:: Stored entries ::

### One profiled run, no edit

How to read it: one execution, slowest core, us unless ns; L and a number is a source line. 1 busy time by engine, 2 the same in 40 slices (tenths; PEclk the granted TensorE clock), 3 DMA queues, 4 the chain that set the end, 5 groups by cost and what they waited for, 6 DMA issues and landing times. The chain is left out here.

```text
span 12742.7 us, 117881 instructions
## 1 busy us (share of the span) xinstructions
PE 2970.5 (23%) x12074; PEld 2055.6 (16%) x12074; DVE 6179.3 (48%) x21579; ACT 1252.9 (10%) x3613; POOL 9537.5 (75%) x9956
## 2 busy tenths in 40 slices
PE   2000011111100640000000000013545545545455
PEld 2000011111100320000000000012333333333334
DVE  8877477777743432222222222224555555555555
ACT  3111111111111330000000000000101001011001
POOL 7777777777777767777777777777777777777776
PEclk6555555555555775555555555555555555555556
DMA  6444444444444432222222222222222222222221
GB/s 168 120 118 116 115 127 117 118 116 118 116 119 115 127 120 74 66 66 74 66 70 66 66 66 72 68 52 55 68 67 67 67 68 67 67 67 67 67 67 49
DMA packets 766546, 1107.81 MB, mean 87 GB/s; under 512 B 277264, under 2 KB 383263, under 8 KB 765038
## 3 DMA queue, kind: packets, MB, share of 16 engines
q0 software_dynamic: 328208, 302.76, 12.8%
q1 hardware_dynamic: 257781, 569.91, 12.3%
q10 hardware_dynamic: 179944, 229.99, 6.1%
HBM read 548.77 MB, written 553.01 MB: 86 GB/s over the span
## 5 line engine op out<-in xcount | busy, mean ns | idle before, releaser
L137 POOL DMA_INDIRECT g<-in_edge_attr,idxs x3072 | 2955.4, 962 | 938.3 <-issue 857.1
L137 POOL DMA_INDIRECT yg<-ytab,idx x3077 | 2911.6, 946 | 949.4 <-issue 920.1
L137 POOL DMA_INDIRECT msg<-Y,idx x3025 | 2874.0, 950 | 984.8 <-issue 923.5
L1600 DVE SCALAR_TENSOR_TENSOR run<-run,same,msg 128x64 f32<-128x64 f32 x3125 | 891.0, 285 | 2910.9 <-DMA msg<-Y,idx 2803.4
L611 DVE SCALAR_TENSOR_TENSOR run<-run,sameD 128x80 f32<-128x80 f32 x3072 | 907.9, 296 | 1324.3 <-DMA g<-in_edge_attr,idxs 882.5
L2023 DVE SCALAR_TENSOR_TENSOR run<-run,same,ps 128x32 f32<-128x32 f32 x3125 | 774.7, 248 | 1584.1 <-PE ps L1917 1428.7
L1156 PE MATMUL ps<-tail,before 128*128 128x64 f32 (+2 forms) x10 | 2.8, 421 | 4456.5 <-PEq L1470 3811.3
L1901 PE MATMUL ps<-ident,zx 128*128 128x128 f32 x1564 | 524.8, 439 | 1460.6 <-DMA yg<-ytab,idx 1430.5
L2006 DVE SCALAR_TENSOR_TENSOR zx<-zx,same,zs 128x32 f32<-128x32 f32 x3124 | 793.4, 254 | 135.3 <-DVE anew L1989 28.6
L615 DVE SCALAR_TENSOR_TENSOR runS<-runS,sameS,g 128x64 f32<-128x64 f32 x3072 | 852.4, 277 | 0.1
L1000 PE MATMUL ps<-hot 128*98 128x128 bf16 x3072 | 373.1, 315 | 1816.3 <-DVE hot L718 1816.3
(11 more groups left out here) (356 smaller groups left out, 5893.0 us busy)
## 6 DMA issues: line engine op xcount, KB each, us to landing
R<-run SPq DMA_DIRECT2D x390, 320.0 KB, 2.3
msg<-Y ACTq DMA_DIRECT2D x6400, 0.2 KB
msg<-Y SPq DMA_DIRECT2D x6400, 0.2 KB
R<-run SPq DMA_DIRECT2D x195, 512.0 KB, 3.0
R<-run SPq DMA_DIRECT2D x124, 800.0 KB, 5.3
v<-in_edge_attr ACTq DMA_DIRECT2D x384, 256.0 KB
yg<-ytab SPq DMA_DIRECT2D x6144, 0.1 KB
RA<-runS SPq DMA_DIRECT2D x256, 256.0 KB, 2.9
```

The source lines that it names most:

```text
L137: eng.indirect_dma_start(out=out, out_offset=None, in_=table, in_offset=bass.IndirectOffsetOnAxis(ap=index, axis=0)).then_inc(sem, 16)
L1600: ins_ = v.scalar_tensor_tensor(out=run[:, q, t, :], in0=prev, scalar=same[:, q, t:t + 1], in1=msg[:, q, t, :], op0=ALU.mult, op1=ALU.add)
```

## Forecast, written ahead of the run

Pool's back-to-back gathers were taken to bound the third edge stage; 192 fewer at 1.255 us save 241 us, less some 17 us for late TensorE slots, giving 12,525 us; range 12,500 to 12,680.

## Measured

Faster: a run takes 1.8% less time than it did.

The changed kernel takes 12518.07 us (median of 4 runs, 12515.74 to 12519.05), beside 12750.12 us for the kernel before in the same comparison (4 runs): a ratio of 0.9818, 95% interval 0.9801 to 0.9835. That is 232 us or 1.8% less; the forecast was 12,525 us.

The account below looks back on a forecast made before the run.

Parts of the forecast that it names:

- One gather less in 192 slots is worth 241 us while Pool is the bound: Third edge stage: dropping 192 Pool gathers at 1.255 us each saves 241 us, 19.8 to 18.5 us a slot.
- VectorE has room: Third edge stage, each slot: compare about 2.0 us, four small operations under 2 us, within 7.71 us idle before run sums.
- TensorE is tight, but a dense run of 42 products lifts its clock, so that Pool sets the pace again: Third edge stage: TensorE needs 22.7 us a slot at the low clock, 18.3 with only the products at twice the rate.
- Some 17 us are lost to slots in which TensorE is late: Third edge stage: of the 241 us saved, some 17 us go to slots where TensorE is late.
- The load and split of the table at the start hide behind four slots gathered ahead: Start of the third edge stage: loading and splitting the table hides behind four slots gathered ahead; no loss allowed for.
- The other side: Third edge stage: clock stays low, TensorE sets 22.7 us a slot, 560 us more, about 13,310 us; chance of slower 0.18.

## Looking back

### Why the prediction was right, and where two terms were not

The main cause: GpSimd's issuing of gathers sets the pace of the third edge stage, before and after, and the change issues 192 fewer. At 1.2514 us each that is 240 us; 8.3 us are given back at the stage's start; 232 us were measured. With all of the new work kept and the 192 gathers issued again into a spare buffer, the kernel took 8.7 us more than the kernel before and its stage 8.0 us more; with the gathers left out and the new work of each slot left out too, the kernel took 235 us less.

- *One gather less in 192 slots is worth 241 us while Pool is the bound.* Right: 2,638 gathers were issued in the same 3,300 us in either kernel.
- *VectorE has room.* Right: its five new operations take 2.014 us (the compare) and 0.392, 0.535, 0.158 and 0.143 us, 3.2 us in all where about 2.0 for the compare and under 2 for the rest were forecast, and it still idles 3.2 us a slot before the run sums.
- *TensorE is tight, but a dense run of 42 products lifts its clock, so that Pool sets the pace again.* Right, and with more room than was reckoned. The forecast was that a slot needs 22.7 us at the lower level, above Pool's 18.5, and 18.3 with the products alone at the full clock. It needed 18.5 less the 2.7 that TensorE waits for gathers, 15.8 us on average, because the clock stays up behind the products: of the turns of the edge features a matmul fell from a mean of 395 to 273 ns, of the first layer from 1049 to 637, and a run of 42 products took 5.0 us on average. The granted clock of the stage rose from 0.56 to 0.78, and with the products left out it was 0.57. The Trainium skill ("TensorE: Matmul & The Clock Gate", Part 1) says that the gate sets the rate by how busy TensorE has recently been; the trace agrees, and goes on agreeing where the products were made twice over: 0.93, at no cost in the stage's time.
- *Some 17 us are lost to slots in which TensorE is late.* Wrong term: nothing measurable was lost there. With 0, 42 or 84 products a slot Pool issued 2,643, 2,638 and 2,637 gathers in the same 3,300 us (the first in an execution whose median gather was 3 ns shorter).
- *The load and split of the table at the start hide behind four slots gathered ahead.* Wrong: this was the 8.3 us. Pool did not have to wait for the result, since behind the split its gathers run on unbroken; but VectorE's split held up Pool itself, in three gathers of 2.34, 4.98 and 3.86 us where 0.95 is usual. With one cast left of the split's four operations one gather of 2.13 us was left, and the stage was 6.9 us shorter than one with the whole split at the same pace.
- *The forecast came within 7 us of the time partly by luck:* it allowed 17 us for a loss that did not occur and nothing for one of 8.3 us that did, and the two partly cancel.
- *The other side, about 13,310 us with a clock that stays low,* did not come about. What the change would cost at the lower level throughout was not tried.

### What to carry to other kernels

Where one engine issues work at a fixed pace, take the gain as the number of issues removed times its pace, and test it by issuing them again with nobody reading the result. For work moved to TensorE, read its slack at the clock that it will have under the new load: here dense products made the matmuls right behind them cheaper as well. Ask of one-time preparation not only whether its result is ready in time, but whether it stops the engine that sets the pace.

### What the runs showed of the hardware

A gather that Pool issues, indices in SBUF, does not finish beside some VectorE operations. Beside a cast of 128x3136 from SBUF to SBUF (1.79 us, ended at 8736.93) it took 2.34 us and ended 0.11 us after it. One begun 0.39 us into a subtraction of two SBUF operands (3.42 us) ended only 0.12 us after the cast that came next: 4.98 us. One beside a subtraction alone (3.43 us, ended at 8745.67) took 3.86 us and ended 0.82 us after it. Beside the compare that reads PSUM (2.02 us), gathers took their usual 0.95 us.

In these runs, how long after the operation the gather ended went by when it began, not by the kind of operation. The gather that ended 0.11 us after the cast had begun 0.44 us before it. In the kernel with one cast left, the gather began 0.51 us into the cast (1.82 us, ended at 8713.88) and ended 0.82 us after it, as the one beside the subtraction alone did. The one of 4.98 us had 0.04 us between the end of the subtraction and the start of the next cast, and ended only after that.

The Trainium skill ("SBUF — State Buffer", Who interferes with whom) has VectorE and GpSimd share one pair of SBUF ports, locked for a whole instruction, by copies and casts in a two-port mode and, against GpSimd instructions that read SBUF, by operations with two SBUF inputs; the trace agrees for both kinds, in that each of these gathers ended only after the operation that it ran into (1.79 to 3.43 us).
* * *
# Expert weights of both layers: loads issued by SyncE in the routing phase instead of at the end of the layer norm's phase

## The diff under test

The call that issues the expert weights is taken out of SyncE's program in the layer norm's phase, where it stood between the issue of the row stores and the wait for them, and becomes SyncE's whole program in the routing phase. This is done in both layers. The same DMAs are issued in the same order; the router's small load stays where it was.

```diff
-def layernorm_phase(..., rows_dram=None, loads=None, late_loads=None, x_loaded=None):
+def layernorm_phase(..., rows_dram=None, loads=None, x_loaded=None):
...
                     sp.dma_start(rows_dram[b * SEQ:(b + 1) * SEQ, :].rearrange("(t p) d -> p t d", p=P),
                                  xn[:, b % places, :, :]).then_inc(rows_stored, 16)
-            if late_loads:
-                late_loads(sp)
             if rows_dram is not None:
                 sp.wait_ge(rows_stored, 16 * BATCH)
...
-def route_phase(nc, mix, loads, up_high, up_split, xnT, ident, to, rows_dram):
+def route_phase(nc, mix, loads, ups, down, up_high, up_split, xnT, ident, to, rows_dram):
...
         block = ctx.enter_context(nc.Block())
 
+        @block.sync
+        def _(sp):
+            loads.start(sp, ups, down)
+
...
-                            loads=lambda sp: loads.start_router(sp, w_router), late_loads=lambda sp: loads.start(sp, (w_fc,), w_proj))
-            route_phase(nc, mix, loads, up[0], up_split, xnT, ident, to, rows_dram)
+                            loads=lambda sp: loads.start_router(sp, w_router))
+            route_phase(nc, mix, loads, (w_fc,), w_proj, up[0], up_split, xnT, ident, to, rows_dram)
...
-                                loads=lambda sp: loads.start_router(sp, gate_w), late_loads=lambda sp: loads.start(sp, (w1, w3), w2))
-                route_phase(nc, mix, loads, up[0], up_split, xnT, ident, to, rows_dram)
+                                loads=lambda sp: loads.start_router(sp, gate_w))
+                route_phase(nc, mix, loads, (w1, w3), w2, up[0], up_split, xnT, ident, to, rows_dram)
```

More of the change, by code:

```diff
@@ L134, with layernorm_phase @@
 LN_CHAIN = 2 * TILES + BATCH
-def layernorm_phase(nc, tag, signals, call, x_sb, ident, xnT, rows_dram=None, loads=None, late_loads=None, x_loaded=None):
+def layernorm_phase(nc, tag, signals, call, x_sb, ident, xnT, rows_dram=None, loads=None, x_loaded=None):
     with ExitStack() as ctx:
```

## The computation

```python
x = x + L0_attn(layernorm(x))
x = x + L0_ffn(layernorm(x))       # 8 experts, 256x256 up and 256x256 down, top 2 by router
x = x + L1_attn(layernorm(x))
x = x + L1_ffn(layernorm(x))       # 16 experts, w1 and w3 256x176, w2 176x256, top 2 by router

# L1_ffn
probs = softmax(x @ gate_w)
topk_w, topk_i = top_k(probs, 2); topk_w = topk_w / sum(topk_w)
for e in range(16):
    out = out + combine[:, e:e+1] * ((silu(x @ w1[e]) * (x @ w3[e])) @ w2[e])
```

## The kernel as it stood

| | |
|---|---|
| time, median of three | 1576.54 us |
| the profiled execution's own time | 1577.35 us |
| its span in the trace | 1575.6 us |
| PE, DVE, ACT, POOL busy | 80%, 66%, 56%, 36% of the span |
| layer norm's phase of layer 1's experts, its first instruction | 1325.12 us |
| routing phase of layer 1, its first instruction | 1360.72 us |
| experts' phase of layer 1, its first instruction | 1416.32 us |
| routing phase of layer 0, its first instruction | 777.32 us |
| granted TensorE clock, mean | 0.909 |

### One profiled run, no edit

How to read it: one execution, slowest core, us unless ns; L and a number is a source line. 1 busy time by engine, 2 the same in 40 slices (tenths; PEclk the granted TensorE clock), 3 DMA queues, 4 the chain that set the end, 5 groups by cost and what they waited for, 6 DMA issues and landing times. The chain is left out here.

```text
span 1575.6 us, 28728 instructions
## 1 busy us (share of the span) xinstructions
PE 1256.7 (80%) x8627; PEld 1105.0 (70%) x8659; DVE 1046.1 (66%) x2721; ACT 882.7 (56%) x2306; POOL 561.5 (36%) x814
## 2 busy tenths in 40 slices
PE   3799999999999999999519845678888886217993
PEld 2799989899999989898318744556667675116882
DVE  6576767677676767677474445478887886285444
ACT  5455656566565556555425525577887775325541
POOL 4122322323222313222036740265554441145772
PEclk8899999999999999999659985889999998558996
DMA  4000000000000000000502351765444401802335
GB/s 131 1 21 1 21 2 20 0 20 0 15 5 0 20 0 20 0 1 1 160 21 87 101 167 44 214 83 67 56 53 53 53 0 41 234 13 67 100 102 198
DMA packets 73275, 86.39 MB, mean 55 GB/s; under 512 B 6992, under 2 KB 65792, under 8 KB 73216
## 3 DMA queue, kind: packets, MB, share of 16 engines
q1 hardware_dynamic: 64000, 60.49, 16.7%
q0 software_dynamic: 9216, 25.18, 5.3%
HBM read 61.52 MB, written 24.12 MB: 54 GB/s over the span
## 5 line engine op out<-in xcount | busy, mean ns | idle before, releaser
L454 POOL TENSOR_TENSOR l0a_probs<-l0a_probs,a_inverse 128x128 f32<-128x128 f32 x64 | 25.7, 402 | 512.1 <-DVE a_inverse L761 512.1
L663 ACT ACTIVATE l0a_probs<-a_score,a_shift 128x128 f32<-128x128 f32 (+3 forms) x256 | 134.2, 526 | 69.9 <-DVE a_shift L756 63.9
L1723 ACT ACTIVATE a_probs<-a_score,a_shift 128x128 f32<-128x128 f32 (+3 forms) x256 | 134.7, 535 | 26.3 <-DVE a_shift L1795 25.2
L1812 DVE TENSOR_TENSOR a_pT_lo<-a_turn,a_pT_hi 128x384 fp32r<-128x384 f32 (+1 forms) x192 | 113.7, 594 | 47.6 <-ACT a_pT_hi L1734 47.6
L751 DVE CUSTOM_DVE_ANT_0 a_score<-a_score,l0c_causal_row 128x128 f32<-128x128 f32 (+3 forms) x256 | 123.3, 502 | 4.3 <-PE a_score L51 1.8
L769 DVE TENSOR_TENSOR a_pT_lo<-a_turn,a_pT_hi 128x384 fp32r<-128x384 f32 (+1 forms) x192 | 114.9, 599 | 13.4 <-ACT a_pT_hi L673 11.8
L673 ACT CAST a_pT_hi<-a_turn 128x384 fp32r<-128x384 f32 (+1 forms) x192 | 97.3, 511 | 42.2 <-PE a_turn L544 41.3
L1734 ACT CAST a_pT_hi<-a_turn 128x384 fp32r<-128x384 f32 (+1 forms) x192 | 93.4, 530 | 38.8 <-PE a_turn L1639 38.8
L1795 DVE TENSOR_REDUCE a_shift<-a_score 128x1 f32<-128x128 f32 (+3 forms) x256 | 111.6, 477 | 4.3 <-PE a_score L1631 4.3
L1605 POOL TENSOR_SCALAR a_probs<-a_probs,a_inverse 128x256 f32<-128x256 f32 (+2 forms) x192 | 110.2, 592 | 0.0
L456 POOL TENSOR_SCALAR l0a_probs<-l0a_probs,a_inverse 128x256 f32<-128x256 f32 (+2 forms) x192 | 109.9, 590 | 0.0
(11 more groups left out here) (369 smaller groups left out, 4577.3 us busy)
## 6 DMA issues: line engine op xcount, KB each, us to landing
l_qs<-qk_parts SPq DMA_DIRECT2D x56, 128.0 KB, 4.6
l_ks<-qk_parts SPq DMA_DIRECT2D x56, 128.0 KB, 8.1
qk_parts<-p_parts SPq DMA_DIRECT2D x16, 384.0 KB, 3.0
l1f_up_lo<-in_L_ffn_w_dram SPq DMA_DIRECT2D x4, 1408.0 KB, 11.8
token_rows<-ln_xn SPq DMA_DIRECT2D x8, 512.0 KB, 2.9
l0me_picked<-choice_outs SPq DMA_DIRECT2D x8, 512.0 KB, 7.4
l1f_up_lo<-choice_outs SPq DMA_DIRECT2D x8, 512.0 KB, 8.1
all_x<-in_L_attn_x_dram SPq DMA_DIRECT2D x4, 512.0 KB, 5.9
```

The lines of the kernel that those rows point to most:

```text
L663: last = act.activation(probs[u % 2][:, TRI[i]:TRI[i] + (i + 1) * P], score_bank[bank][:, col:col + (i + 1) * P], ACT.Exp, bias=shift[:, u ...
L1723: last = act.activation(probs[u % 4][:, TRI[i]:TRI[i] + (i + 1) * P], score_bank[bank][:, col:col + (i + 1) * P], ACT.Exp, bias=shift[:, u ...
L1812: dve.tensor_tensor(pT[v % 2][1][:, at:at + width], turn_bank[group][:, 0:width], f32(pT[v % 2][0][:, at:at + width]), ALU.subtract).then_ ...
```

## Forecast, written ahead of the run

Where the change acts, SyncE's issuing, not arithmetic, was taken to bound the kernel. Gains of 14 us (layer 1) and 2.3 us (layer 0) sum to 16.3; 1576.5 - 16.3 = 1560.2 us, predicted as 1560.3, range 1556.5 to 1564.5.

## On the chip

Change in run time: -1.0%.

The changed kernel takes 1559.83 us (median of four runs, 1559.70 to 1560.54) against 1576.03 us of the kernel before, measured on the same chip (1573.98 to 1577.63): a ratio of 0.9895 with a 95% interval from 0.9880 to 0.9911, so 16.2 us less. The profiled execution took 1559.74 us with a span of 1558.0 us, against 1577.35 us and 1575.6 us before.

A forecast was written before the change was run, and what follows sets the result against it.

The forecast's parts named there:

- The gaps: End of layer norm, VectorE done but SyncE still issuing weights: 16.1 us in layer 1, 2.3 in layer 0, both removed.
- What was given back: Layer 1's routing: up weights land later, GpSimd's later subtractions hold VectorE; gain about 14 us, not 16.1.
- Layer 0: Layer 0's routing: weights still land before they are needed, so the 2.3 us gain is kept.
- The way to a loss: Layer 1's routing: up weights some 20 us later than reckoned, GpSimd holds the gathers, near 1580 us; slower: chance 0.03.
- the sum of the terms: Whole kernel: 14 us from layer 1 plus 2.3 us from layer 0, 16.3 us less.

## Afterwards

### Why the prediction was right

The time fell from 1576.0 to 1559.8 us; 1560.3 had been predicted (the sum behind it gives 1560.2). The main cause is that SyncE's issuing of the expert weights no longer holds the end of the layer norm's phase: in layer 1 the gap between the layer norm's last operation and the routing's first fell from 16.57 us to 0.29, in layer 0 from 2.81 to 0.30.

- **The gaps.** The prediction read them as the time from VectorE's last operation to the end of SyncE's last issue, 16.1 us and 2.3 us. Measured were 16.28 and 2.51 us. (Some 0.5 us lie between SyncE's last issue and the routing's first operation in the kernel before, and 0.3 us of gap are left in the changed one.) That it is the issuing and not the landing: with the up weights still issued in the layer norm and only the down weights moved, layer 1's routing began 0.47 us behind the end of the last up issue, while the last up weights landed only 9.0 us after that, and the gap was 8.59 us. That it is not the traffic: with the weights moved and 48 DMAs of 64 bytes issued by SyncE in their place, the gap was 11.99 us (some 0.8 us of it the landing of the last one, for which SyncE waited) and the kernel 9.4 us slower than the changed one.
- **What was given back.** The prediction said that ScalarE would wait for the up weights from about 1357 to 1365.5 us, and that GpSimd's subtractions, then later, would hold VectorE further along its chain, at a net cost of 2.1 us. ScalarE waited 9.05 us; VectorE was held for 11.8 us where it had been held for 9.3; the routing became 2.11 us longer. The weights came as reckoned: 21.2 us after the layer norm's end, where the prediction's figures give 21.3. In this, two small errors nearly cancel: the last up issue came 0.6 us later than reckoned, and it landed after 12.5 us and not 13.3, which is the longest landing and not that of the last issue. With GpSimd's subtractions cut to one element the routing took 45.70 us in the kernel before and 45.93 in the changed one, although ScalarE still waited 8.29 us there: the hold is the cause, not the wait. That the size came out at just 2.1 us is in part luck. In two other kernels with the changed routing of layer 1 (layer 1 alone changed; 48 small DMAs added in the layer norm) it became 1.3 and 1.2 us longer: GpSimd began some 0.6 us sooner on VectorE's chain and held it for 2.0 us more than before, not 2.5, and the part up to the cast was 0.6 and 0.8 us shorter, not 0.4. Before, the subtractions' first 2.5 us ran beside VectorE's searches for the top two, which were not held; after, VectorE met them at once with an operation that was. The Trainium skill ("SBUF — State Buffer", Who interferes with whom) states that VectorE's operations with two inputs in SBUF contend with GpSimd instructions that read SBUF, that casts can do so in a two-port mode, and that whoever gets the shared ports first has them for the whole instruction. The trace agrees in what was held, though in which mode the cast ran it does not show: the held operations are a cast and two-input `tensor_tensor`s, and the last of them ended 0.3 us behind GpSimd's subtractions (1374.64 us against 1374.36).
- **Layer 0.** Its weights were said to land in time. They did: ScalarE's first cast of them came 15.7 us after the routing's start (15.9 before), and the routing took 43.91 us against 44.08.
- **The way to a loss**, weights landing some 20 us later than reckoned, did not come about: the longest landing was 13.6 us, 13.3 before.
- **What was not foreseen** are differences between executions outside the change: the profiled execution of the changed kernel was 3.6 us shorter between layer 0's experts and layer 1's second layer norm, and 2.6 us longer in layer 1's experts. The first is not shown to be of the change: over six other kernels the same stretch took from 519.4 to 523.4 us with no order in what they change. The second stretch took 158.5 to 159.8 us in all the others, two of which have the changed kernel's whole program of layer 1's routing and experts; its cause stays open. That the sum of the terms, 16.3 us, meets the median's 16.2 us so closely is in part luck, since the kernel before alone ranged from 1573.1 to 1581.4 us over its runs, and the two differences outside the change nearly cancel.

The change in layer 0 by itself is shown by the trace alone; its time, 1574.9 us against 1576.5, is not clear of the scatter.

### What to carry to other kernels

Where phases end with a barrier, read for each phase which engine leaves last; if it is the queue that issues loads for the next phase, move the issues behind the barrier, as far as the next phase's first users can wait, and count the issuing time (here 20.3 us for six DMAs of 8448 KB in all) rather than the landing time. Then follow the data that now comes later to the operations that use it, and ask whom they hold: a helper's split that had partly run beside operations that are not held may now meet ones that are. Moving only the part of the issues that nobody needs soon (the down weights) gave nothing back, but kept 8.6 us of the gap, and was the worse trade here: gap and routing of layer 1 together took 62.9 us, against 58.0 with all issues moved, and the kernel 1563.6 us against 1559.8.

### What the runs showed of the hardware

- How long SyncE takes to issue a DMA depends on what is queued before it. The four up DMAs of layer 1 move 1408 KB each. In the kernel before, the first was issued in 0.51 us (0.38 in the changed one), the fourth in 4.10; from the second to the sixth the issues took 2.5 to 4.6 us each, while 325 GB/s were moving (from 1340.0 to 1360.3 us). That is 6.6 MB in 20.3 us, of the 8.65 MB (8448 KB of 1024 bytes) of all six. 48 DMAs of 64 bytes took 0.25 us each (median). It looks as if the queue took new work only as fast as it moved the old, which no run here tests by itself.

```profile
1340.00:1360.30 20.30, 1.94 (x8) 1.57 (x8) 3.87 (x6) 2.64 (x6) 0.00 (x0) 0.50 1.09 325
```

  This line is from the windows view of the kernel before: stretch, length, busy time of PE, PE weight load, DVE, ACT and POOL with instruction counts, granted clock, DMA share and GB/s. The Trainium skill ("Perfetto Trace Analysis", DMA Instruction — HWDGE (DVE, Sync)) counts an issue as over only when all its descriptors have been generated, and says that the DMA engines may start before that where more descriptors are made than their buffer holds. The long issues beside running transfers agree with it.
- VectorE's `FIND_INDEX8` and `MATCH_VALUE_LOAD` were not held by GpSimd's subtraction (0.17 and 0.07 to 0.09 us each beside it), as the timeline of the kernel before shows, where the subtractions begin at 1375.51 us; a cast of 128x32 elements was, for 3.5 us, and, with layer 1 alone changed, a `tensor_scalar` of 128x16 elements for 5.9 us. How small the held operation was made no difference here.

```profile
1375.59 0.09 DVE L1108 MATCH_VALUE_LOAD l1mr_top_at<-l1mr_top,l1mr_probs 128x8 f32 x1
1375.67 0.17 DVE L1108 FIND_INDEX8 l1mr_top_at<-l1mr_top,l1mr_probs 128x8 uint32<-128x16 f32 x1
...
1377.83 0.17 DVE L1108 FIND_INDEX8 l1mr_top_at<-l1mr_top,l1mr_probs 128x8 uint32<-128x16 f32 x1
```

:: WHAT IS REQUIRED ::
Could you return all lines from the data above that contain the string "idxs"?

:: PROBLEM SOLUTION ::
L137 POOL DMA_INDIRECT g<-in_edge_attr,idxs x3072 | 2955.4, 962 | 938.3 <-issue 857.1
L611 DVE SCALAR_TENSOR_TENSOR run<-run,sameD 128x80 f32<-128x80 f32 x3072 | 907.9, 296 | 1324.3 <-DMA g<-in_edge_attr,idxs 882.5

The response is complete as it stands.